==== AVAILABLE DATA
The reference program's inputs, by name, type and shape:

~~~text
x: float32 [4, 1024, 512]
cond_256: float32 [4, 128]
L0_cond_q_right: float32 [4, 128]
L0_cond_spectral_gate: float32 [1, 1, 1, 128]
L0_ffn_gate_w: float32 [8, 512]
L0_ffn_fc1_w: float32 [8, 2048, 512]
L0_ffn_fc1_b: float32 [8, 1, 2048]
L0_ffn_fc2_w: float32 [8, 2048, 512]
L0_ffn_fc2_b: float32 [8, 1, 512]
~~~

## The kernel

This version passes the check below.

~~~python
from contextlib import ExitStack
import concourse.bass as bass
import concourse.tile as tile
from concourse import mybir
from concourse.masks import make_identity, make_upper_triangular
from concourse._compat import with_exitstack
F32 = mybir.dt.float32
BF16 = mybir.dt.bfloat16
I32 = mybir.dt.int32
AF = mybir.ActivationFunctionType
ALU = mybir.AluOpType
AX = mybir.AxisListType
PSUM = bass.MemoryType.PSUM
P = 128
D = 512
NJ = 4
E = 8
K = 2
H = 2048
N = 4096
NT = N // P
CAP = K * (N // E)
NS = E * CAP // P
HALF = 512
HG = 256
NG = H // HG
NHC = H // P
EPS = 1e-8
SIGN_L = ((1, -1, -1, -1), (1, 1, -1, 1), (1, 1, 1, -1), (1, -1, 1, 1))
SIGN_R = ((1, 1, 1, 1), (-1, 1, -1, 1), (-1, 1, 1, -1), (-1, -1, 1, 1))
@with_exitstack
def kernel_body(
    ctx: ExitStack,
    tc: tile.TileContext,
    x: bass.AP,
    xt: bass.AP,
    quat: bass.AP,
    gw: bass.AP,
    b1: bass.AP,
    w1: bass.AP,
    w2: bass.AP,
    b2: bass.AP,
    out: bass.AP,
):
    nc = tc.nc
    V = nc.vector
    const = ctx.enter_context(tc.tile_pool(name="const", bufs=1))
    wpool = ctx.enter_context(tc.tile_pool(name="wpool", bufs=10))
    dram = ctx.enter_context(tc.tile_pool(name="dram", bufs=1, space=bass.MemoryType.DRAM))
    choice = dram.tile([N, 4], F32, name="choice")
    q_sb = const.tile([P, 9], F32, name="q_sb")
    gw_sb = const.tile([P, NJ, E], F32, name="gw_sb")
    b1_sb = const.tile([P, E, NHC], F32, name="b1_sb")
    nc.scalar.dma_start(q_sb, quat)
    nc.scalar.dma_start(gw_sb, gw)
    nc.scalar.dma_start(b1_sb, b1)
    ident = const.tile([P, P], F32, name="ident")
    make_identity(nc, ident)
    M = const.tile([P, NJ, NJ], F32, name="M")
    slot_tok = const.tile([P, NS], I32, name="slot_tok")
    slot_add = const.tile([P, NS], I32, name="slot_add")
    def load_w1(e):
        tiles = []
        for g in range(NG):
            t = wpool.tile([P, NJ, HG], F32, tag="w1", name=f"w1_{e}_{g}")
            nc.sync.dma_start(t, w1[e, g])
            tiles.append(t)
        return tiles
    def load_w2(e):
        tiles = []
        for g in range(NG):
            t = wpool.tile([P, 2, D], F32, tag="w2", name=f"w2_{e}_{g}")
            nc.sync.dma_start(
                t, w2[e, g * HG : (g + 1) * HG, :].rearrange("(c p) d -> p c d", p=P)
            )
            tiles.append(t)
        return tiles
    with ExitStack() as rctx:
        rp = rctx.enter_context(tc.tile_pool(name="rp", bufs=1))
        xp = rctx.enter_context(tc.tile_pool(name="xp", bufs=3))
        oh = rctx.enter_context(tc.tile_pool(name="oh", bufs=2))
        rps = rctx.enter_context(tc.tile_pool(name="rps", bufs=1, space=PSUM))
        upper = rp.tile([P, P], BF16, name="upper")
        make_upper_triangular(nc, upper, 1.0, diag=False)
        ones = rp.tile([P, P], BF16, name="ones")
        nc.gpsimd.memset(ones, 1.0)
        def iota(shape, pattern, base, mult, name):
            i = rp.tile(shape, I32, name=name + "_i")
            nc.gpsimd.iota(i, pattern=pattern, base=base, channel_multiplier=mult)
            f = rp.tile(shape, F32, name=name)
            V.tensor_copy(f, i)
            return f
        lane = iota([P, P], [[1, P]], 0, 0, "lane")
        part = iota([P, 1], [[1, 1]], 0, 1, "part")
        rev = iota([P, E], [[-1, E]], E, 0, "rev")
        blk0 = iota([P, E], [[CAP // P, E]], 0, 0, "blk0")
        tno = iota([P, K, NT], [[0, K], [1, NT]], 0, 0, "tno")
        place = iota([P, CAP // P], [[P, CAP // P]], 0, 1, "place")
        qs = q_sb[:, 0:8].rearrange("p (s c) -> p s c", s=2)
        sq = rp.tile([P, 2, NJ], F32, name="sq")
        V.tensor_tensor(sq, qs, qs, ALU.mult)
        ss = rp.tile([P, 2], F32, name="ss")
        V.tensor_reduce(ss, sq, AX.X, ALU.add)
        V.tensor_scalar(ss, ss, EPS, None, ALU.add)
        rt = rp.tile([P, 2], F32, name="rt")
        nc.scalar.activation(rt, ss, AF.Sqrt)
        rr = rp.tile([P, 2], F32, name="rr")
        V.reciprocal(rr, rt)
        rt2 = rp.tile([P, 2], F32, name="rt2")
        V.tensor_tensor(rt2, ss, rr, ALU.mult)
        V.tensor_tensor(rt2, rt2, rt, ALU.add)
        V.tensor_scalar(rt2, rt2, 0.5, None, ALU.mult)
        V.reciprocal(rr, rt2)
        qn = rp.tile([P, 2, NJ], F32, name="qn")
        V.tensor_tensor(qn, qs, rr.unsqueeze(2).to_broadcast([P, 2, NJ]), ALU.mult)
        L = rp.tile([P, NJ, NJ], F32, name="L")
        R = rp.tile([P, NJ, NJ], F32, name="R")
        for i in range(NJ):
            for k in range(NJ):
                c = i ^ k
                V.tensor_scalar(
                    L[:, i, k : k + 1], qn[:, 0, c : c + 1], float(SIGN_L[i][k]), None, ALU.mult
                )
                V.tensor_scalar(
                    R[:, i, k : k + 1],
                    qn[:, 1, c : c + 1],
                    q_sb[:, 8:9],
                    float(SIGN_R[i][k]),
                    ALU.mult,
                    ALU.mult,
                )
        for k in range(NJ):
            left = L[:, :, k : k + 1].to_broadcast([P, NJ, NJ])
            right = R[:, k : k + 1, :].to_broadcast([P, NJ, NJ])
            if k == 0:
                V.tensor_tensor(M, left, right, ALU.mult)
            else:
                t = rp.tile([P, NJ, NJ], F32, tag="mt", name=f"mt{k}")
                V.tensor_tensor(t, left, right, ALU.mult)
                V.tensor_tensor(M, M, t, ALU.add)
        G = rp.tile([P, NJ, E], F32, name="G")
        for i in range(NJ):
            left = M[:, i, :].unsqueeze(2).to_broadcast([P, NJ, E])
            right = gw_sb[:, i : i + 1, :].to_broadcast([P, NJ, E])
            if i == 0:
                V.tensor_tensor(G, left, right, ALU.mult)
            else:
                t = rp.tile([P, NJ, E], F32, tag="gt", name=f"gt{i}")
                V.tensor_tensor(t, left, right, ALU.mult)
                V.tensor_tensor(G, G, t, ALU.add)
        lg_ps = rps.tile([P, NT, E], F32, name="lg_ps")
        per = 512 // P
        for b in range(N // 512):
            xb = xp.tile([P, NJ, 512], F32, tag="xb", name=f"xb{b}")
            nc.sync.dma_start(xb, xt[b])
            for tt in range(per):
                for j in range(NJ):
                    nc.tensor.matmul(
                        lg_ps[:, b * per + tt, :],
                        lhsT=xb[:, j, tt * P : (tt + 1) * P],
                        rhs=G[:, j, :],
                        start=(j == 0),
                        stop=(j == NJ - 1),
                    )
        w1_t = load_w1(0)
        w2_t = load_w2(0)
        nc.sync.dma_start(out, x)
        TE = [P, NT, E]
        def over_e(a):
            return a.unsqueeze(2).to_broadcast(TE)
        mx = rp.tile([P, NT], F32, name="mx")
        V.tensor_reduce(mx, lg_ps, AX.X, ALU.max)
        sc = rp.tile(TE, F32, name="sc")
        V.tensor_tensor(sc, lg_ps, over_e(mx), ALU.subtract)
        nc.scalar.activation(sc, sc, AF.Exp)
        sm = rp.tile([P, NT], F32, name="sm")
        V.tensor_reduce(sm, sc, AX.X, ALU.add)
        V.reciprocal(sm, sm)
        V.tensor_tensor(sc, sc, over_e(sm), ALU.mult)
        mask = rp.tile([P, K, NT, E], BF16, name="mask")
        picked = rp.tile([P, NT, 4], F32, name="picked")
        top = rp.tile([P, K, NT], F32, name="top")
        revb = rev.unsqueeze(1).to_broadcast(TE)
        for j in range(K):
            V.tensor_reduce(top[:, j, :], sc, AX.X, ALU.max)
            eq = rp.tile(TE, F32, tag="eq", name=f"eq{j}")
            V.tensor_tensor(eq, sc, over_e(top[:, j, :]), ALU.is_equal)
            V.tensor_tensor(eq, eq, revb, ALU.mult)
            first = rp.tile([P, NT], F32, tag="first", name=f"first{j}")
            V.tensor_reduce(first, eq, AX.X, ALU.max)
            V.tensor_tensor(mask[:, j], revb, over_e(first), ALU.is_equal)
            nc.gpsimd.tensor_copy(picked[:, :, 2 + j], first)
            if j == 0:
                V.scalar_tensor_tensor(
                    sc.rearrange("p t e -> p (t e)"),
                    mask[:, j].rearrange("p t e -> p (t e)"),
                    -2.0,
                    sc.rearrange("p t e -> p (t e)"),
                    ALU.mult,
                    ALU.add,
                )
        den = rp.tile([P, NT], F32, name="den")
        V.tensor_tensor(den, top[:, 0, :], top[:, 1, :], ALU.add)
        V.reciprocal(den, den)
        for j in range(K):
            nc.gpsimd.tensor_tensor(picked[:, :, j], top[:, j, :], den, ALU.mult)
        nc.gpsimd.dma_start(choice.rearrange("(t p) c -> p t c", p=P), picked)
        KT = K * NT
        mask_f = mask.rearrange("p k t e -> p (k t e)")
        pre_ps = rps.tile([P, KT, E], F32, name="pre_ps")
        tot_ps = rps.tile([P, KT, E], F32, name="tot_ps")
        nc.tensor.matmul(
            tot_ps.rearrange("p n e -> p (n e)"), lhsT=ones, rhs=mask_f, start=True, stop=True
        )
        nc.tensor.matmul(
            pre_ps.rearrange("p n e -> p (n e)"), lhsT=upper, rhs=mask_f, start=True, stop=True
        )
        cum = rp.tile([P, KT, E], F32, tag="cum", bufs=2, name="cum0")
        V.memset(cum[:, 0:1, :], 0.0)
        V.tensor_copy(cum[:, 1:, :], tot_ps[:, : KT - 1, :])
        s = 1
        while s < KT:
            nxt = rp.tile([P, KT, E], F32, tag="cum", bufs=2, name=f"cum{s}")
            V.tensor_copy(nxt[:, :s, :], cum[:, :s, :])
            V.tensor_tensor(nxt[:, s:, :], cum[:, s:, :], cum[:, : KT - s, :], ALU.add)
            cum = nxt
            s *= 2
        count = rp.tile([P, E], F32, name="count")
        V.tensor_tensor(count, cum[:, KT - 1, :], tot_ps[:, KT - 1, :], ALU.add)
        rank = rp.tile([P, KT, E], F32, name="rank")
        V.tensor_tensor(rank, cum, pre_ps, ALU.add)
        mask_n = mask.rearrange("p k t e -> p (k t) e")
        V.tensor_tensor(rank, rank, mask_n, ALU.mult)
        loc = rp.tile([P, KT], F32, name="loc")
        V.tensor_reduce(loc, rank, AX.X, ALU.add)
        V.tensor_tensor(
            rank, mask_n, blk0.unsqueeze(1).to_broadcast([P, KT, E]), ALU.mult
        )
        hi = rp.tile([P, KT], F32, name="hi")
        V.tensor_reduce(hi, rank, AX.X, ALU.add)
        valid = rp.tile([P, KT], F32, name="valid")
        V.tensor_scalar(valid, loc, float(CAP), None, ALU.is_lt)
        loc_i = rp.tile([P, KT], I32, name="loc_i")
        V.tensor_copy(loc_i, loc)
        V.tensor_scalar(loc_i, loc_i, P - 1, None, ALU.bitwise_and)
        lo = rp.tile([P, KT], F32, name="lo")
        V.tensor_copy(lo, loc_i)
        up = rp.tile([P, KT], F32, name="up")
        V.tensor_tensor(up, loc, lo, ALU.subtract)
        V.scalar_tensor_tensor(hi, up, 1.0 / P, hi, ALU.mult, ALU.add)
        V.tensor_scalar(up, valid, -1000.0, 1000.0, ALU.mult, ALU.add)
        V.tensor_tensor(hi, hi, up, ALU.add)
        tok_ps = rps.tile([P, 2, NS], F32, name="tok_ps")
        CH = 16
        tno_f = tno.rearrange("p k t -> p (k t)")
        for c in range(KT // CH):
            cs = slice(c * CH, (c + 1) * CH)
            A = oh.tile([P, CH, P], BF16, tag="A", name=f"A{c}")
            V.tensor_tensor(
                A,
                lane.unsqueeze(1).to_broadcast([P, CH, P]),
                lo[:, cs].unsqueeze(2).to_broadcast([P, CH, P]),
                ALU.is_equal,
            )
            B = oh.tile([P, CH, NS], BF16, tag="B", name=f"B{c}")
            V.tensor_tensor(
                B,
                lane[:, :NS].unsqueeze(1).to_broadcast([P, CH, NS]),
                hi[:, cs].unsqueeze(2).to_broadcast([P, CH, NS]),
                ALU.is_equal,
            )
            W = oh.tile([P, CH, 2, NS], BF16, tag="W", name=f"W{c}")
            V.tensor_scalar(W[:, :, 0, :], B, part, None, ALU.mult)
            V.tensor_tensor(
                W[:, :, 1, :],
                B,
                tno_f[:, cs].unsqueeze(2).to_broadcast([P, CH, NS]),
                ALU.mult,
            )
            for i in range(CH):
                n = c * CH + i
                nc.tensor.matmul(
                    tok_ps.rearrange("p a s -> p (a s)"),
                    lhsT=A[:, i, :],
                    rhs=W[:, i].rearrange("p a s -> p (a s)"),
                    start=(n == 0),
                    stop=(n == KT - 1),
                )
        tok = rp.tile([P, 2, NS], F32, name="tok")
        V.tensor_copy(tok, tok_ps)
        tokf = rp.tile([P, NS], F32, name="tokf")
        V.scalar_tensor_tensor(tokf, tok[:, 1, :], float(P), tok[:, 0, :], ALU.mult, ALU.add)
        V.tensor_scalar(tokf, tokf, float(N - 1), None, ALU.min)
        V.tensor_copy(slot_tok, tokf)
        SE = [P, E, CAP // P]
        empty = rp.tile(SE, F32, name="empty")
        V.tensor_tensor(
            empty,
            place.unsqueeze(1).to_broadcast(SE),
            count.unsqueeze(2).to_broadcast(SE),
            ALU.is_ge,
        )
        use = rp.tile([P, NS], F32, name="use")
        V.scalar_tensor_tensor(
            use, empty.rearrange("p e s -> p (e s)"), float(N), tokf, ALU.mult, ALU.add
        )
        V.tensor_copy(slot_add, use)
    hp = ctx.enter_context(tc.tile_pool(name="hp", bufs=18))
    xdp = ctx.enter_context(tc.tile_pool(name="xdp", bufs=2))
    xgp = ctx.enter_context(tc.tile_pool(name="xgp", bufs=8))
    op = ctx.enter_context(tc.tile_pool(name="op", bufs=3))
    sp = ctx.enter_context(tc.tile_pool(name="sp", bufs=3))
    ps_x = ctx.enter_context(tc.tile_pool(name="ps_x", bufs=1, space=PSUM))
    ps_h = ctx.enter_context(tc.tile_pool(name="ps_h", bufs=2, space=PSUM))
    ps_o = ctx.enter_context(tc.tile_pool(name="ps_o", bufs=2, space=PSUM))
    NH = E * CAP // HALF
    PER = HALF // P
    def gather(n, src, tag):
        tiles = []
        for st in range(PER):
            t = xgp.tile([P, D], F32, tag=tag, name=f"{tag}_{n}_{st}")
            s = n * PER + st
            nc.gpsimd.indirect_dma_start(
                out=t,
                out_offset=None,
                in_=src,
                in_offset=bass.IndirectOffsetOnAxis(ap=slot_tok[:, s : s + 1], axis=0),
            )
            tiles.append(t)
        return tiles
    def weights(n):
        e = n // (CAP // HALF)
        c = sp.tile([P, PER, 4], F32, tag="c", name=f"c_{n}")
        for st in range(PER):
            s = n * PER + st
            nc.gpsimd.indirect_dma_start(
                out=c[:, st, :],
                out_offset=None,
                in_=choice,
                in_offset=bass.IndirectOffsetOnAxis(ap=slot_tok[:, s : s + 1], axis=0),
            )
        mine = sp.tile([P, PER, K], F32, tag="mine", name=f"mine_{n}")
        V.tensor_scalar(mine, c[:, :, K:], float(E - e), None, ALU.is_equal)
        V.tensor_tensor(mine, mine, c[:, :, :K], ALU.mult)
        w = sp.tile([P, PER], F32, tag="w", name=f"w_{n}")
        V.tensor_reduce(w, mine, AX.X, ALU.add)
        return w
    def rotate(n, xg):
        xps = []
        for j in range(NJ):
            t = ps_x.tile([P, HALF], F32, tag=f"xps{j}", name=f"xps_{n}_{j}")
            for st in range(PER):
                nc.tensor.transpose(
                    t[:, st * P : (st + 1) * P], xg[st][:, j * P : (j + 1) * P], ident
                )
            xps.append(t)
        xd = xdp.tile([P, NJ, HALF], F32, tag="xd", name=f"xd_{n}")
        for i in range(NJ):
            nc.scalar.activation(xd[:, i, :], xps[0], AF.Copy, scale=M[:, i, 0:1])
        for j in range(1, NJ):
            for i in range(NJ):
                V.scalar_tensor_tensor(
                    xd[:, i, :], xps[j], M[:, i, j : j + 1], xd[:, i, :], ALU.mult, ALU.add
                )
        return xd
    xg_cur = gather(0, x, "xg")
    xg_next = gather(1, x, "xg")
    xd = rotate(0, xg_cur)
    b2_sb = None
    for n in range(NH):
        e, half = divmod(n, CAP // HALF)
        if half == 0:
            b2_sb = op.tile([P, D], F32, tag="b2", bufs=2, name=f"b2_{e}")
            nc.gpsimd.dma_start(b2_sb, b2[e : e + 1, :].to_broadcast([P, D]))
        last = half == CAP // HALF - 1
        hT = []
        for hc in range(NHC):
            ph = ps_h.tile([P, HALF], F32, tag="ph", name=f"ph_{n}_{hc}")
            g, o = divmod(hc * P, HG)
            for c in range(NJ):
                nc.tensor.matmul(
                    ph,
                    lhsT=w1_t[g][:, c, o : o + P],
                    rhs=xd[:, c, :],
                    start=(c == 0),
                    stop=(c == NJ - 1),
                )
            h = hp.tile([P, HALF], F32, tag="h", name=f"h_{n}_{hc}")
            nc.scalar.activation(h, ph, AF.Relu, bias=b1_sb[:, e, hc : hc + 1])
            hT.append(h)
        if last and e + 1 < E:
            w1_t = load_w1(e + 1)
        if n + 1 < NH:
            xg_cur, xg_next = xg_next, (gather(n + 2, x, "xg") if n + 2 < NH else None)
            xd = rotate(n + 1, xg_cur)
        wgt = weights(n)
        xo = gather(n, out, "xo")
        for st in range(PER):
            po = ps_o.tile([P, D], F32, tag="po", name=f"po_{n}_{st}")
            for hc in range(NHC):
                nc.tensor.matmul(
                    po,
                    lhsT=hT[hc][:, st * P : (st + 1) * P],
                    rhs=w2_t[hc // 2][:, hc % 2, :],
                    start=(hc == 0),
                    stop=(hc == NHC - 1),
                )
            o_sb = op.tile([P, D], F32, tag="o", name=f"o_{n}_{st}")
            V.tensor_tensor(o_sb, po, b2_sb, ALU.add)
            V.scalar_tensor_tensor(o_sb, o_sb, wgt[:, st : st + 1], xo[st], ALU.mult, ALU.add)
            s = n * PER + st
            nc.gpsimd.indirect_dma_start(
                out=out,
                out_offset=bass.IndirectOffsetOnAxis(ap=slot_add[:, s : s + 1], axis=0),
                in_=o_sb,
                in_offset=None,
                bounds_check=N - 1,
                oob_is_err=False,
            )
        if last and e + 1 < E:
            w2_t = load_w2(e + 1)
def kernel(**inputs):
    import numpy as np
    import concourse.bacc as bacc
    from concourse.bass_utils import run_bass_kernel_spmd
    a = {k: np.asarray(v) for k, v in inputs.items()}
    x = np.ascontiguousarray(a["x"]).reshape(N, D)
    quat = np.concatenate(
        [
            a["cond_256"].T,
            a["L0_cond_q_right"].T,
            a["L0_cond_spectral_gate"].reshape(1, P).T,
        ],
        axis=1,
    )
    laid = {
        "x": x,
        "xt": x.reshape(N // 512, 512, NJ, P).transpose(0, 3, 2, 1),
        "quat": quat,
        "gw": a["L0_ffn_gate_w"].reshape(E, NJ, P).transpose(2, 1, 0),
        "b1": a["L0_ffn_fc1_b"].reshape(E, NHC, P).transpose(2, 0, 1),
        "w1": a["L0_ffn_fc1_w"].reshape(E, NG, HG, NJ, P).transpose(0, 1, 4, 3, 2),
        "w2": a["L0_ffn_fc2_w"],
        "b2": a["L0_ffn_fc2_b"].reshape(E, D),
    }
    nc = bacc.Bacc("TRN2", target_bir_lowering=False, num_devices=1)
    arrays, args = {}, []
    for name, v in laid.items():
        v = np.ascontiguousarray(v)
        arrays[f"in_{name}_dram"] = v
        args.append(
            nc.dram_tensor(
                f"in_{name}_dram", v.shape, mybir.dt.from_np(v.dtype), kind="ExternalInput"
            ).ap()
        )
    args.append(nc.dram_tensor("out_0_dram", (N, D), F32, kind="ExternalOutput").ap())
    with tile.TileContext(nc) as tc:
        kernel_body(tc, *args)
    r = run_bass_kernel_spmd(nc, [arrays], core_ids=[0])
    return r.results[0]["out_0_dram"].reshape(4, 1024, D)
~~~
========
__THE PROBLEM__
Determine the number of lines in the entries that hold "reciprocal". Reply with that number only.

__RESPONSE TO THE TASK__
4